▸ **EXCERPTED RECORDS**
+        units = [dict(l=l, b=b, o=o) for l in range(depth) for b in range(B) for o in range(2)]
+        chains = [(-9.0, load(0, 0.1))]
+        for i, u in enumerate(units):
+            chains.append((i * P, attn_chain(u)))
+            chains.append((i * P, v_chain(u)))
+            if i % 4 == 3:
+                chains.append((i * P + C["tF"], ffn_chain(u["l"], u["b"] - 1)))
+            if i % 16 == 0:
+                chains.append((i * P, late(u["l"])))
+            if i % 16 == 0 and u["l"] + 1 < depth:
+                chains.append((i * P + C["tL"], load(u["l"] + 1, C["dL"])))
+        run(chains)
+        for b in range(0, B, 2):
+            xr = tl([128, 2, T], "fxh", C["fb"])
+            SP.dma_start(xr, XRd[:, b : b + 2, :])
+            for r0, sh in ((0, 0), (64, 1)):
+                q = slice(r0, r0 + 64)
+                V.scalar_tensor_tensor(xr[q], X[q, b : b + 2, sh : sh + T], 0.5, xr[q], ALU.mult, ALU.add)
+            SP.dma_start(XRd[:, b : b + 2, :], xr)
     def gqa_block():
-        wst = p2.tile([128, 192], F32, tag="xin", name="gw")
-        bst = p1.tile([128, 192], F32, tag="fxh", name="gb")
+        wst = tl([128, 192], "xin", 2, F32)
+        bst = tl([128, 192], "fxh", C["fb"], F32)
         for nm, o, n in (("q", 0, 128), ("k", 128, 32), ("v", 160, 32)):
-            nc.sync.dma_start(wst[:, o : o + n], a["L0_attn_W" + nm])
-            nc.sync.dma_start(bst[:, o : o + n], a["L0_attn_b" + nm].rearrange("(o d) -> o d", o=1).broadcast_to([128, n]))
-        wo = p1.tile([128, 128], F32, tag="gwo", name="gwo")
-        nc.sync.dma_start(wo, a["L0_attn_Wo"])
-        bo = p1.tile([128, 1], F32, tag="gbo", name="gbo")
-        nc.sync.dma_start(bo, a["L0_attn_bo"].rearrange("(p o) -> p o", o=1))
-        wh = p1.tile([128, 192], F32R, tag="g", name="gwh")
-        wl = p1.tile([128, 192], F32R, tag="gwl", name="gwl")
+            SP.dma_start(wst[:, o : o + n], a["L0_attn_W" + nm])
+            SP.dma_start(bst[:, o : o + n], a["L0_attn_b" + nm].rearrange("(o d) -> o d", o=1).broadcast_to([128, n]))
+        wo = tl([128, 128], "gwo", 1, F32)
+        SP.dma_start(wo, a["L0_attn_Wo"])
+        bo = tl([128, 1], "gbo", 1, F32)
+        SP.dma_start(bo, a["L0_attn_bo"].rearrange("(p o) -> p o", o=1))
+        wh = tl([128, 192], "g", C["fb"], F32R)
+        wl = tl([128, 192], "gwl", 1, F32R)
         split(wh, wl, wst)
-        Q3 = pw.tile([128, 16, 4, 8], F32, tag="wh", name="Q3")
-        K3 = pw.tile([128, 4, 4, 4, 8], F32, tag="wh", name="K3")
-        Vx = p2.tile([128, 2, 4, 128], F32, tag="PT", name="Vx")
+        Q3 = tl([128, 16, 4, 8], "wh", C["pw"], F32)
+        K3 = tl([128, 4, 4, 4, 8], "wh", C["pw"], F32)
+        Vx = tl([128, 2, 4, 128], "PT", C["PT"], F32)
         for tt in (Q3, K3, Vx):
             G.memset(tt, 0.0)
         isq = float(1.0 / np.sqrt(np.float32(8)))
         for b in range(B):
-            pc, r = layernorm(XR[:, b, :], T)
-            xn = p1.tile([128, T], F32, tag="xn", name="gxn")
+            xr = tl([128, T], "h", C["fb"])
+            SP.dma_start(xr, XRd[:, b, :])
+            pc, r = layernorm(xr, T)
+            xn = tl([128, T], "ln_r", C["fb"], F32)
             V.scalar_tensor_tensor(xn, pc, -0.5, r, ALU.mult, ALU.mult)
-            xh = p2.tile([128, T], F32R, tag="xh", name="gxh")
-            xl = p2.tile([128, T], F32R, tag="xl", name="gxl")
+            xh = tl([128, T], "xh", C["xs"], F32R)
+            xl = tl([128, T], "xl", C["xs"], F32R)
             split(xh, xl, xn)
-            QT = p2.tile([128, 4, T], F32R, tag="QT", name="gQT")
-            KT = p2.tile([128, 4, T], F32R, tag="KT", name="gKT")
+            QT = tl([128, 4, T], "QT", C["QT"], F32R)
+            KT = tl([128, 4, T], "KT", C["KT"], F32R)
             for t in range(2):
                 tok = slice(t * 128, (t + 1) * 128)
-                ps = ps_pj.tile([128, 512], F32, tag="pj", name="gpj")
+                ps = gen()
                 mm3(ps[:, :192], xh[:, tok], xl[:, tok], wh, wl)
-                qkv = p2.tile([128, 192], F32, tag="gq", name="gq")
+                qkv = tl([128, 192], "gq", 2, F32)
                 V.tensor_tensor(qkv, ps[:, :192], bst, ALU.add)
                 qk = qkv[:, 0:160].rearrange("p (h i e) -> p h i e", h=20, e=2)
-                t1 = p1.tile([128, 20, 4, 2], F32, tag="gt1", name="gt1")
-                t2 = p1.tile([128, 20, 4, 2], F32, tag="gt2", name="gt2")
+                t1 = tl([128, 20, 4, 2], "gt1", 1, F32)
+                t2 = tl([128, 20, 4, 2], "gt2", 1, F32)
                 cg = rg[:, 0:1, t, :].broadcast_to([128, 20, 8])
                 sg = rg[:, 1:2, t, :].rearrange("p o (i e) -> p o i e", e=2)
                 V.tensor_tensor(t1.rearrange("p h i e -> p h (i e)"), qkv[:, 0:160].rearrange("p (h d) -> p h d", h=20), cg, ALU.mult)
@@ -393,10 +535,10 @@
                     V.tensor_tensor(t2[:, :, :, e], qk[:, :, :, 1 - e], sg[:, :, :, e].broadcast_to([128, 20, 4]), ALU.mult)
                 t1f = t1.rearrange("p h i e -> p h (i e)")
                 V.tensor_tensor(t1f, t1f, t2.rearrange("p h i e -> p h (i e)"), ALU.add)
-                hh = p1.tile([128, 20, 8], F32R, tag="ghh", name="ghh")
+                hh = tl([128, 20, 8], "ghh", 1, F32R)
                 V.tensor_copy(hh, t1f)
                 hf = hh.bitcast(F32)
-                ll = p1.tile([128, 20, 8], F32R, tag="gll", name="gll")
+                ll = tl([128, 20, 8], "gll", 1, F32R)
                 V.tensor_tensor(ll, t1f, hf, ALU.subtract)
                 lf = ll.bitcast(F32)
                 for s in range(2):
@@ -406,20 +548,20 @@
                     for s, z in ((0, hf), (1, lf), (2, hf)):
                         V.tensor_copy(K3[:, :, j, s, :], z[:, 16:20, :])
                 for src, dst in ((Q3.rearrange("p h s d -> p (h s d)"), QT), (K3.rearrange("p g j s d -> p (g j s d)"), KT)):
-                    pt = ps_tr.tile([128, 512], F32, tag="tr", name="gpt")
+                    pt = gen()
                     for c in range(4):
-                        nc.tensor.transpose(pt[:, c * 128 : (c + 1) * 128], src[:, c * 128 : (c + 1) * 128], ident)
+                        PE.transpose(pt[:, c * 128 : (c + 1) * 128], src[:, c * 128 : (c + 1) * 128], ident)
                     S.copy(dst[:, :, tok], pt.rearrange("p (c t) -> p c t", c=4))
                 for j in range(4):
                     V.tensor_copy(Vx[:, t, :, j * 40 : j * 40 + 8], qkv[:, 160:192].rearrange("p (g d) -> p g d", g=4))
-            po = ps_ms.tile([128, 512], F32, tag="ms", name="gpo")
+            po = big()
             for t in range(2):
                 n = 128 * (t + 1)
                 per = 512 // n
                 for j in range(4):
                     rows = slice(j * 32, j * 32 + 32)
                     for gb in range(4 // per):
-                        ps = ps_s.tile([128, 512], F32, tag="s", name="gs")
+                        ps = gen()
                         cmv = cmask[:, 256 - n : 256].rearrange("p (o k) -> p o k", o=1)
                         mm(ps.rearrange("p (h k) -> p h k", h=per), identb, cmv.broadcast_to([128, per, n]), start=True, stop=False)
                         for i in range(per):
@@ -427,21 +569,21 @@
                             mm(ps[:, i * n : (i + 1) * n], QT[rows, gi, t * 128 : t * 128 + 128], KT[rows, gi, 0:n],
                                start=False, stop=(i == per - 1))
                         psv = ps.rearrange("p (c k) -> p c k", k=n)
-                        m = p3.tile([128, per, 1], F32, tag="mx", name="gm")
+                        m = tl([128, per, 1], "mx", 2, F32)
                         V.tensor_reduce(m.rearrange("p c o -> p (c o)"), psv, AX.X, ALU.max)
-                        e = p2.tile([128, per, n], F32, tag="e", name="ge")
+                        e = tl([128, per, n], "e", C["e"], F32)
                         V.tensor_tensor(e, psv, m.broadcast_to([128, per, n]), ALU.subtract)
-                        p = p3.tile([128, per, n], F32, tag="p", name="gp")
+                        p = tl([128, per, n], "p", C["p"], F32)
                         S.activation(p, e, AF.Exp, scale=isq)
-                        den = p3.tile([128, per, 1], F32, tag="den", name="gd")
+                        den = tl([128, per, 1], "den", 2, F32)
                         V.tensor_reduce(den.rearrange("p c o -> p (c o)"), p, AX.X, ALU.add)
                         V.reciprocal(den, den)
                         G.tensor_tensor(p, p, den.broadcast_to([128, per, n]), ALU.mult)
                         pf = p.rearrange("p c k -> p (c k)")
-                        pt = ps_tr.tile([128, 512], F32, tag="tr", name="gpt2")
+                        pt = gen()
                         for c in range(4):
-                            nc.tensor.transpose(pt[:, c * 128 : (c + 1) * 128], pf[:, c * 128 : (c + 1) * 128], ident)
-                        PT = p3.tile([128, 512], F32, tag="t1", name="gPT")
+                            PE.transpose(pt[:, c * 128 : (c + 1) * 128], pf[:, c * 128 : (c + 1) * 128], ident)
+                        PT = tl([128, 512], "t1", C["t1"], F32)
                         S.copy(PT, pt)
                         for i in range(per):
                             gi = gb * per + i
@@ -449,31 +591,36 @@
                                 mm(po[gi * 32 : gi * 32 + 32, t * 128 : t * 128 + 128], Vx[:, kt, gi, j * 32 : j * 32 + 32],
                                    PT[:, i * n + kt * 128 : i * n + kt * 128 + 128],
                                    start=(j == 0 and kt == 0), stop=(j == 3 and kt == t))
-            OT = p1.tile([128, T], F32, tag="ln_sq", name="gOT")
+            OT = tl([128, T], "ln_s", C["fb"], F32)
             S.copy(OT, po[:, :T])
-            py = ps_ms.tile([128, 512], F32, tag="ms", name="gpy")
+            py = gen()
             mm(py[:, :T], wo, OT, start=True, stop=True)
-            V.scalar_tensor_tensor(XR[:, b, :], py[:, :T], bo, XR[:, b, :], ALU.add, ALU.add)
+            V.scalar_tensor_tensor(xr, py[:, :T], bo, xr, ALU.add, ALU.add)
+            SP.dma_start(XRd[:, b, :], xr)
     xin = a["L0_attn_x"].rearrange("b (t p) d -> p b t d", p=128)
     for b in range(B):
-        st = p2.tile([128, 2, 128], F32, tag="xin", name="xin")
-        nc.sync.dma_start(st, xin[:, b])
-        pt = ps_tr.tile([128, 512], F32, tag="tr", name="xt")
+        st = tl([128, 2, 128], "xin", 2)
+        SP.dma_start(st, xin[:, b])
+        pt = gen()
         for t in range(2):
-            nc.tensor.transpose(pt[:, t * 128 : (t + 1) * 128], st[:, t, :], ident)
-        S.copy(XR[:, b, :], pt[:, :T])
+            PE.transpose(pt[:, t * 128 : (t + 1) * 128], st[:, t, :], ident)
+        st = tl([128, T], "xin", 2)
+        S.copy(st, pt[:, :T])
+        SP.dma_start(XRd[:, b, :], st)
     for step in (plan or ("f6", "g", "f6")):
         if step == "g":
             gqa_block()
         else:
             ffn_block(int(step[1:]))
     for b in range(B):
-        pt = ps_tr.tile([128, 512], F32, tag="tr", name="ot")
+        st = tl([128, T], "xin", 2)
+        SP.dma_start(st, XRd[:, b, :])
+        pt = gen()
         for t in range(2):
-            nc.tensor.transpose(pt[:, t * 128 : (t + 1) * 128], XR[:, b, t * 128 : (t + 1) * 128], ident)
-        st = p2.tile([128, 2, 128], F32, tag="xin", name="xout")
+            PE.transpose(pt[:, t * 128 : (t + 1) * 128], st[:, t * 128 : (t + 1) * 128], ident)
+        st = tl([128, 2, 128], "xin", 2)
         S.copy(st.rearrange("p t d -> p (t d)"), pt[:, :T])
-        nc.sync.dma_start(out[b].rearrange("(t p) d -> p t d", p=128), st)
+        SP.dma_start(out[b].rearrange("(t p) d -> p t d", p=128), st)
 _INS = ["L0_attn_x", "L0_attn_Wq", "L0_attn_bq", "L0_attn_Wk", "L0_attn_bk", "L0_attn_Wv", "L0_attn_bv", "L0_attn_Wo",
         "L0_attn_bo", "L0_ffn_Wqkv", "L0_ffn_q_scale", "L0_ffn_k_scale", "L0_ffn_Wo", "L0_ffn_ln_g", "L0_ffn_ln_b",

▸ **WHAT THIS TASK INVOLVES**
In the entries above, find lines with "False" and copy each.

▸ **RESPONSE TO THE EXERCISE**
                         mm(ps.rearrange("p (h k) -> p h k", h=per), identb, cmv.broadcast_to([128, per, n]), start=True, stop=False)
                                start=False, stop=(i == per - 1))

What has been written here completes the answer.